Close-to-home treatment for those fighting Lou Gehrig’s disease

Lou Gehrig was one of the toughest men ever to play pro baseball. For more than 2,130 consecutive games, he hit homers with fractured fingers and lapped the diamond despite crippling back pain.

But after 15 years in the game, the legendary strength of the “Iron Horse” mysteriously began to fail. What had once been home runs dwindled into mere base hits, and the man who had once walked proud took to dragging his feet as he walked. In 1939, nearly too weak and slow to run the bases, he removed himself from the lineup. He would be dead by 1941, a victim of the terrible
neurological disorder now synonymous with his name.
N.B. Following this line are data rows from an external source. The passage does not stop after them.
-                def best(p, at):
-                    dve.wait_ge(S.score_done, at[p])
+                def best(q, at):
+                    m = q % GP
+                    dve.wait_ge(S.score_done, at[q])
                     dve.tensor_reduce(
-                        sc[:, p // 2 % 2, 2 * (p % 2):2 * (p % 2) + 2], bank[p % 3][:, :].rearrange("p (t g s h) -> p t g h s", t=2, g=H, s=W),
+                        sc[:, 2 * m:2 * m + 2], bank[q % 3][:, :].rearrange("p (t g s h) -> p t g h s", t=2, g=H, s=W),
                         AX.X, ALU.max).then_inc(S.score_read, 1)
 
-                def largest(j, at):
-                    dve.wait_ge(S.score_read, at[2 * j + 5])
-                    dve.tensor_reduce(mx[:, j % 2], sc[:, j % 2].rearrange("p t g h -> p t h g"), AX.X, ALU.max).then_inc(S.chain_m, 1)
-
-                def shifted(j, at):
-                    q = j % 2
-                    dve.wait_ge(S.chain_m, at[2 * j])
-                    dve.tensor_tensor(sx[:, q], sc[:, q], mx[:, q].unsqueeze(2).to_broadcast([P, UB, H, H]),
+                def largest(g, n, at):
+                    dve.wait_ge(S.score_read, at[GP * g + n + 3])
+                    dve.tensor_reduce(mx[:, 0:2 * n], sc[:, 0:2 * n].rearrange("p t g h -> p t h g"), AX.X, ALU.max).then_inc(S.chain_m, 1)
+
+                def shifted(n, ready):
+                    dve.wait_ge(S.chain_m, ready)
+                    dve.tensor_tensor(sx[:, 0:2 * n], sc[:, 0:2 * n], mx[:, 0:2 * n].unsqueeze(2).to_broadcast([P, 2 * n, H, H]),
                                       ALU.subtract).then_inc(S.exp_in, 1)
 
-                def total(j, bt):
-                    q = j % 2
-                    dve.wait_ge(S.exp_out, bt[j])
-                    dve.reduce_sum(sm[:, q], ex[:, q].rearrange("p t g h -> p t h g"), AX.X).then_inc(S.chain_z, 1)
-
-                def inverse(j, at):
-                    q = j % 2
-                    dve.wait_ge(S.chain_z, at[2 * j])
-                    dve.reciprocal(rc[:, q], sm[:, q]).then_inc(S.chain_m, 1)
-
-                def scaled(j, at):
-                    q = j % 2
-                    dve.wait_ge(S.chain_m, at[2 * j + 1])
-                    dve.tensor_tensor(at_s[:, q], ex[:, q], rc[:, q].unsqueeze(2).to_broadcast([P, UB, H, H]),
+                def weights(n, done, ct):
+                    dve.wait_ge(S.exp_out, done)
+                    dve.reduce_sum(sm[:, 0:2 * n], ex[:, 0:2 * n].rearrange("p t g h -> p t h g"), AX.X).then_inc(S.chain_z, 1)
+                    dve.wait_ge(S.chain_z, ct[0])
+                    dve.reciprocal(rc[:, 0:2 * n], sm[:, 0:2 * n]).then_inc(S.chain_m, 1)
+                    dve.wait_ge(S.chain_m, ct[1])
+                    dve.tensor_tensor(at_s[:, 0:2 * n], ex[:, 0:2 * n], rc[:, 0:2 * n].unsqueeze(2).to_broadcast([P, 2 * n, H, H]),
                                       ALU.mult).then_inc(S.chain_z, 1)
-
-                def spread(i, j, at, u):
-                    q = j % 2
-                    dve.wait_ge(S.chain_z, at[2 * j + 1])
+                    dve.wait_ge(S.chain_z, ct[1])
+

To doctors, Lou Gehrig’s disease is known as amyotrophic lateral sclerosis, or ALS. For reasons still unknown, nerves in the brain and spinal cord that control the voluntary muscles suddenly start to die. With them, the ability to move, speak, swallow, and, ultimately, to breathe gradually disappears.

“It is an extraordinarily horrific disease because it is one of loss,” says Linda de Mello of the ALS Association’s Greater Bay Area Chapter. The chapter assists patients living from the Oregon border south to San Luis Obispo.

People with ALS eventually become totally paralyzed, reliant on feeding tubes to eat, ventilators to breathe, and special communication devices to speak. The disease moves with frightening speed: just 10 percent of patients are still alive 10 years after diagnosis.

Northern Californians are lucky to have two of the nation’s 20 certified ALSA centers, both located in San Francisco. Now those centers are reaching out to ALS patients on the Central Coast. For the past year, Community Hospital has hosted a satellite ALS clinic at its Ryan Ranch Outpatient Campus in Monterey.

“Monterey is our first satellite clinic because we really had the community support,” de Mello says.

The satellite clinic has been a boon for local patients too ill to make the long trip to the Bay Area, says Julie Scurich, the ALS Association’s Central Coast regional care manager. “A lot of the patients I’d been seeing were no longer able to travel because of their breathing problems and reduced endurance; they basically couldn’t make it to the San Francisco clinics any more. The satellite clinic is great because they are able to see the neurologist and the team again. They’re pretty much all involved in the clinic now.”

The clinic is a collaboration between the ALS Association, AT&T Pebble Beach Charities (the philanthropic arm of the Monterey Peninsula Foundation), and Community Hospital. “We recognized there were people on the Central Coast who very quickly would not be able to access care. We felt we needed to take the care to them,” de Mello says.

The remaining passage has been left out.